The intensive communication turns the usual fear of the factory--also known as mechanophobia--with its regularity, order, control and discipline into a blessing that frees the maintenance teams to perform error-prone and repetitive tasks, because the factory will do the repetitive work. In the mean time they can order the tools necessary while communicating with the factory team. This is not only a hope for the future, but this is actually happening. We learned from two major reengineering companies who employ many Y2K factories on four continents, that the people working in these factories feel empowered by the flexibility of the approach taken in the factories. The problem reports and change requests have lead to a weekly release of their Y2K factory. This intensive interaction between factory workers and factory constructors makes that the maintenance programmers like their work instead of showing luddite traces in their behavior.
One way to encourage a factory approach towards modifications of software portfolios is to educate enhancement programmers, with tools, training, and resources. Also maintenance teams should be paid better. However, compensation plans for maintenance programmers is out of scope for this paper. We stress that these issues, as well as encouraging people to participate in education is a managerial responsibility. We encourage managers to take note of the book [Weinberg 1971] for learning more about the psychology of computer programming, and the book [Weinberg 1988] for understanding more of the professional programmer.
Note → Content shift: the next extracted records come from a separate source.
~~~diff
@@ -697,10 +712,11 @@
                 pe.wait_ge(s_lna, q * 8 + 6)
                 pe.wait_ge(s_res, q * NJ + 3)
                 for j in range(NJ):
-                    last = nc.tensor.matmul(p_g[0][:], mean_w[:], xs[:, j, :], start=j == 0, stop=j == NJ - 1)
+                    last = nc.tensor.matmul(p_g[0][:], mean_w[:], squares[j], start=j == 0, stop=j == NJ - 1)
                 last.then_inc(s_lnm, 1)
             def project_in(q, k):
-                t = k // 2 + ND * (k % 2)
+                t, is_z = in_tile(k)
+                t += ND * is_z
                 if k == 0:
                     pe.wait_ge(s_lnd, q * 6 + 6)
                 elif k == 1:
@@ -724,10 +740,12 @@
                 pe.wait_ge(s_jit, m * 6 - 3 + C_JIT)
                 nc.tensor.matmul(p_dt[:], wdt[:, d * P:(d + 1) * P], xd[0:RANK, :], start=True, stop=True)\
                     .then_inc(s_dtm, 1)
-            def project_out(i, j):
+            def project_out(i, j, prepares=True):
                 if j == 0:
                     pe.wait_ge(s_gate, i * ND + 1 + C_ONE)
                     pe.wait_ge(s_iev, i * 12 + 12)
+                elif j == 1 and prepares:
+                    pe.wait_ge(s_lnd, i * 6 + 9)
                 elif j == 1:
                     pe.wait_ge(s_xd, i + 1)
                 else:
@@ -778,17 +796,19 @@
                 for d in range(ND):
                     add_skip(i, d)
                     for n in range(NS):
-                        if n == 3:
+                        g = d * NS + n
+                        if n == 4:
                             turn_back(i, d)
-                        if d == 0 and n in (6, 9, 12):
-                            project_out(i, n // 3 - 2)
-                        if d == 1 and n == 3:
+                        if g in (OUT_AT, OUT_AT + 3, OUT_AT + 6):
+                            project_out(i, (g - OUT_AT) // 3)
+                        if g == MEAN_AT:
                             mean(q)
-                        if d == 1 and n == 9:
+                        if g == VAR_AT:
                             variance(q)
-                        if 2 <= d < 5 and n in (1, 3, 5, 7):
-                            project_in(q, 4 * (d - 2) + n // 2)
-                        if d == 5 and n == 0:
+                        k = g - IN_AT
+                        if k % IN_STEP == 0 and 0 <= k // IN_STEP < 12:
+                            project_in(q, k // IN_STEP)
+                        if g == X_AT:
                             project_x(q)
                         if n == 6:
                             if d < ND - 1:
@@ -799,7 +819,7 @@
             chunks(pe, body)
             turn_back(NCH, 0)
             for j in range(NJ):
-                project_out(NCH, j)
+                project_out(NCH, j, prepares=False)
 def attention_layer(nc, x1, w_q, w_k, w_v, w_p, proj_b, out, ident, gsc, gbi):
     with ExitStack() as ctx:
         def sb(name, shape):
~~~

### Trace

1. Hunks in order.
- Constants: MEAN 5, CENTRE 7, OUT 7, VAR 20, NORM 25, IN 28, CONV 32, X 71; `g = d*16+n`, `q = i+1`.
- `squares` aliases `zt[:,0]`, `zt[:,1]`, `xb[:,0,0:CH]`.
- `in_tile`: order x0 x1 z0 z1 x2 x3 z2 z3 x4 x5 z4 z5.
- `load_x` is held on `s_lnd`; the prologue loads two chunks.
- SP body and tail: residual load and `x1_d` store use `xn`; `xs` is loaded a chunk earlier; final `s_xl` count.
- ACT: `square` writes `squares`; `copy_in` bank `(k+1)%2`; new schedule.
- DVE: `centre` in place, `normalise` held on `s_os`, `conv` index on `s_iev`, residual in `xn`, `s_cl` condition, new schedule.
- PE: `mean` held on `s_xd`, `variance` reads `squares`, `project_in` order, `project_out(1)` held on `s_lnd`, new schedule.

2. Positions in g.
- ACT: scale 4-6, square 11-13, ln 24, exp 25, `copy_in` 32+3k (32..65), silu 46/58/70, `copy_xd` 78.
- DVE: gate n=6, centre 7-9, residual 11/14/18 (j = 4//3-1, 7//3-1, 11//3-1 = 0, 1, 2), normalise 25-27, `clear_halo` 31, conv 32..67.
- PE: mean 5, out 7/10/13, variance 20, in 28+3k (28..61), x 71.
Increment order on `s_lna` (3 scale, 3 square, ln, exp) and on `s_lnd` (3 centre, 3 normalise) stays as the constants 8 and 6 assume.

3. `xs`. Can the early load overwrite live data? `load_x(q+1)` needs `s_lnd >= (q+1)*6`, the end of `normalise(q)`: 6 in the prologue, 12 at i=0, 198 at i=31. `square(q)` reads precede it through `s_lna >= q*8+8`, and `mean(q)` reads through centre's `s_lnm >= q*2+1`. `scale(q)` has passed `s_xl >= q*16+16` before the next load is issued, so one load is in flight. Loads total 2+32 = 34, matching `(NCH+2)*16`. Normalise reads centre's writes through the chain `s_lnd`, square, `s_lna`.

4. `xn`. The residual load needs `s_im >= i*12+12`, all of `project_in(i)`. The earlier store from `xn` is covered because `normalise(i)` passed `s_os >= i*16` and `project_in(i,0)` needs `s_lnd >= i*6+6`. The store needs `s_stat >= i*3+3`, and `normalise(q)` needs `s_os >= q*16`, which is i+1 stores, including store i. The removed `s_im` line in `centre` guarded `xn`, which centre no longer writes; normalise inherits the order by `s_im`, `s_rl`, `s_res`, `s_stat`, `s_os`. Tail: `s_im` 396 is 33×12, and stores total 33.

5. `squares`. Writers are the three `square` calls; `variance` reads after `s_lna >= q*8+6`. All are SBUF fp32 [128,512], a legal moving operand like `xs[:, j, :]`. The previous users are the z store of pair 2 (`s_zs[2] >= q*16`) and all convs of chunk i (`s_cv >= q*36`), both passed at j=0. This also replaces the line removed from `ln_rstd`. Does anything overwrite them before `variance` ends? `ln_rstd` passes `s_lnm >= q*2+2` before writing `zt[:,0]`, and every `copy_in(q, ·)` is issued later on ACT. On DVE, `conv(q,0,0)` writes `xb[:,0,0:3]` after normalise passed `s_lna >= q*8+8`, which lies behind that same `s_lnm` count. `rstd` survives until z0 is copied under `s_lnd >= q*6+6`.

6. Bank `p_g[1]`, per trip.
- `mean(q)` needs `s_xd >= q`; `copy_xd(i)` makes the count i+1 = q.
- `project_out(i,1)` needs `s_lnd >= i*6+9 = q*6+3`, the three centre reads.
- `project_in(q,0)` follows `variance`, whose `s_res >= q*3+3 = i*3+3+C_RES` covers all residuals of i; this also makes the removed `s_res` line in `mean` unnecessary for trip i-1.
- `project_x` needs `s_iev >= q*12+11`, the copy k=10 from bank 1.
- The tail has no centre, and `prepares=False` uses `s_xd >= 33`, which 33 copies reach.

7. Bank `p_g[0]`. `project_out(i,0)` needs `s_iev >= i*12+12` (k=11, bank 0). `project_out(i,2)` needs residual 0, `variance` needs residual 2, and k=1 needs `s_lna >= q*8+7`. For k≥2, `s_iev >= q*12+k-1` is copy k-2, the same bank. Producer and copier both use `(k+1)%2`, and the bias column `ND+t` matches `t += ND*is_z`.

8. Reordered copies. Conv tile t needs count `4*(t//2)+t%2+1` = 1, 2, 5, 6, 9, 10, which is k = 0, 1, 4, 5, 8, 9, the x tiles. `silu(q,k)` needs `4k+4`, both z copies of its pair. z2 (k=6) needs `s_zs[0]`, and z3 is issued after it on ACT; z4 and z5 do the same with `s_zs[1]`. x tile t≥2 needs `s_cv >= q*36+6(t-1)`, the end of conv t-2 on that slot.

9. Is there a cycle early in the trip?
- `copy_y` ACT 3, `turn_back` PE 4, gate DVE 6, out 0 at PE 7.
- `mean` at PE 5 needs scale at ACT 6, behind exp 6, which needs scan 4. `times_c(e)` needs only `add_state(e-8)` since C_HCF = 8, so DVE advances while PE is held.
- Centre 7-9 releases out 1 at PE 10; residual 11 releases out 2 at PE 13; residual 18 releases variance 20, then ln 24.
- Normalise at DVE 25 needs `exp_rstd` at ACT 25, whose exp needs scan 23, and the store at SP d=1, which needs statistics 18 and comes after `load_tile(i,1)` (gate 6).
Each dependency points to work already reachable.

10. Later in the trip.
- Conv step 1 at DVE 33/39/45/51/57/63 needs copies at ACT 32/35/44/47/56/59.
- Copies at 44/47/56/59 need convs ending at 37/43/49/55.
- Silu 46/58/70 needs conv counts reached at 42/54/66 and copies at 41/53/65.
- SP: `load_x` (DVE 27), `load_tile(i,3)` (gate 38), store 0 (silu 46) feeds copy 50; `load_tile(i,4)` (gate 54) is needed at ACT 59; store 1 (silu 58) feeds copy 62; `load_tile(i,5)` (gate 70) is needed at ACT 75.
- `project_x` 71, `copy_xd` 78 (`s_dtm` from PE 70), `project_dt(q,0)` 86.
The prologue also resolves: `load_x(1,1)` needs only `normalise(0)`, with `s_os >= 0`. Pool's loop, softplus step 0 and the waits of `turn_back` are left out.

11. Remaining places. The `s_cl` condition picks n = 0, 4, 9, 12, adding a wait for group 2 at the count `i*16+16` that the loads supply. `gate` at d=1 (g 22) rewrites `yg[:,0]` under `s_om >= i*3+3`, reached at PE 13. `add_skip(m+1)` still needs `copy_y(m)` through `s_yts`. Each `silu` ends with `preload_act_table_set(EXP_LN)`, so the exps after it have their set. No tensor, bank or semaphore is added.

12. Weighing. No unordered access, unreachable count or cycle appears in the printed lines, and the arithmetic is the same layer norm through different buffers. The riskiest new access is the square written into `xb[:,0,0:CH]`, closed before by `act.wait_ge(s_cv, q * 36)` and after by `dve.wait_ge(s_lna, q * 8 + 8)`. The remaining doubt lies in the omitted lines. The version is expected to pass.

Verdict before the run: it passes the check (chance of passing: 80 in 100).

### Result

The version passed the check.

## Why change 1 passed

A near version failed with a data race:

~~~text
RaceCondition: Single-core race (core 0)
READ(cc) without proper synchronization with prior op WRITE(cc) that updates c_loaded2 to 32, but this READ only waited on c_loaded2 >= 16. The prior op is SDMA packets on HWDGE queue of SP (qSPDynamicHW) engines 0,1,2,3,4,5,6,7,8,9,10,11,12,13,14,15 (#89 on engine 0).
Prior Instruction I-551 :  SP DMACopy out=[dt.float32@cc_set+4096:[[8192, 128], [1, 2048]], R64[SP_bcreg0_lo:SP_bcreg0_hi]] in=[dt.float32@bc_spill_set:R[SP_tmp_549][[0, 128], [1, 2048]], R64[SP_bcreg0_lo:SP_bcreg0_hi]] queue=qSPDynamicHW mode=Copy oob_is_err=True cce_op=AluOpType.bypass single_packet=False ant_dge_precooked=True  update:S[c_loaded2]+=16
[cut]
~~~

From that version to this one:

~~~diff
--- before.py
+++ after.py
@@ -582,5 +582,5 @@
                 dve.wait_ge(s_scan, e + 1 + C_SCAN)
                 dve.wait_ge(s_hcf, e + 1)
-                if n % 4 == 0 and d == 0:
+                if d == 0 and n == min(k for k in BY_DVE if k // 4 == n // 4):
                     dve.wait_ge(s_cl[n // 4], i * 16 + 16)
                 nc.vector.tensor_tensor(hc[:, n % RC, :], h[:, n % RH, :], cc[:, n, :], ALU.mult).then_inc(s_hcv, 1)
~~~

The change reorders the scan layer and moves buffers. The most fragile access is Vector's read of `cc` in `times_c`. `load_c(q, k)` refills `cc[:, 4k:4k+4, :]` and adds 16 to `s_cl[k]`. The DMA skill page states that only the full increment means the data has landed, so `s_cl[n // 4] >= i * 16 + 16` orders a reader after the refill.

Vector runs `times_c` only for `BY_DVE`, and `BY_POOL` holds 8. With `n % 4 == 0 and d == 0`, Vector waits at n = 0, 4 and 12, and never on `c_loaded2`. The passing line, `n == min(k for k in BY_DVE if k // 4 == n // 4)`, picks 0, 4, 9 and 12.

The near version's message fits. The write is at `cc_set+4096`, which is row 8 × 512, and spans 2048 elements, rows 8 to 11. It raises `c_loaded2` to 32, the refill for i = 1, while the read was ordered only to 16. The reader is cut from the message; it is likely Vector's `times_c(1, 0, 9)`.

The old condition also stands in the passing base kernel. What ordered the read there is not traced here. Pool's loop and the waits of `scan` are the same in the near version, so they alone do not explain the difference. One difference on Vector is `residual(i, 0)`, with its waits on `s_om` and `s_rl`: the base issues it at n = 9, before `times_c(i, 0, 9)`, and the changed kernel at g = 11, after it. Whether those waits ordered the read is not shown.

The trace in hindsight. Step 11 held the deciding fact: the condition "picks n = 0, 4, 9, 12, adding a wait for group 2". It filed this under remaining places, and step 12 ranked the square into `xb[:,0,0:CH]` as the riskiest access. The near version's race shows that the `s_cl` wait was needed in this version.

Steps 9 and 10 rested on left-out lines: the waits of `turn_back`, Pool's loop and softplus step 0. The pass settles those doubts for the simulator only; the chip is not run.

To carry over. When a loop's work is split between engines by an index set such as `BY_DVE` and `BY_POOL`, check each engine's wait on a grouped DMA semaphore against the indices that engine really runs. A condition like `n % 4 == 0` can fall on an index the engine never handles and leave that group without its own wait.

Summarizing, migrating handwork of maintenance programmers to a factory approach gives them the unique opportunity to discuss their problems with others, the factory constructors. They in turn construct assembly lines that unleash the knowledge that would normally not be outside the heads of the maintenance crew. This is a corporate asset. Both the interaction and tools give the factory operators the (correct) feeling that their work is important, difficult and appreciated. Management should support such changes in the organization. Help with managing the introduction of automated tools in an organization can be found in books like [Pressman 1988,Bouldin 1989].
Software renovation is using tomorrow's technology to bring yesterday's software to the level of today.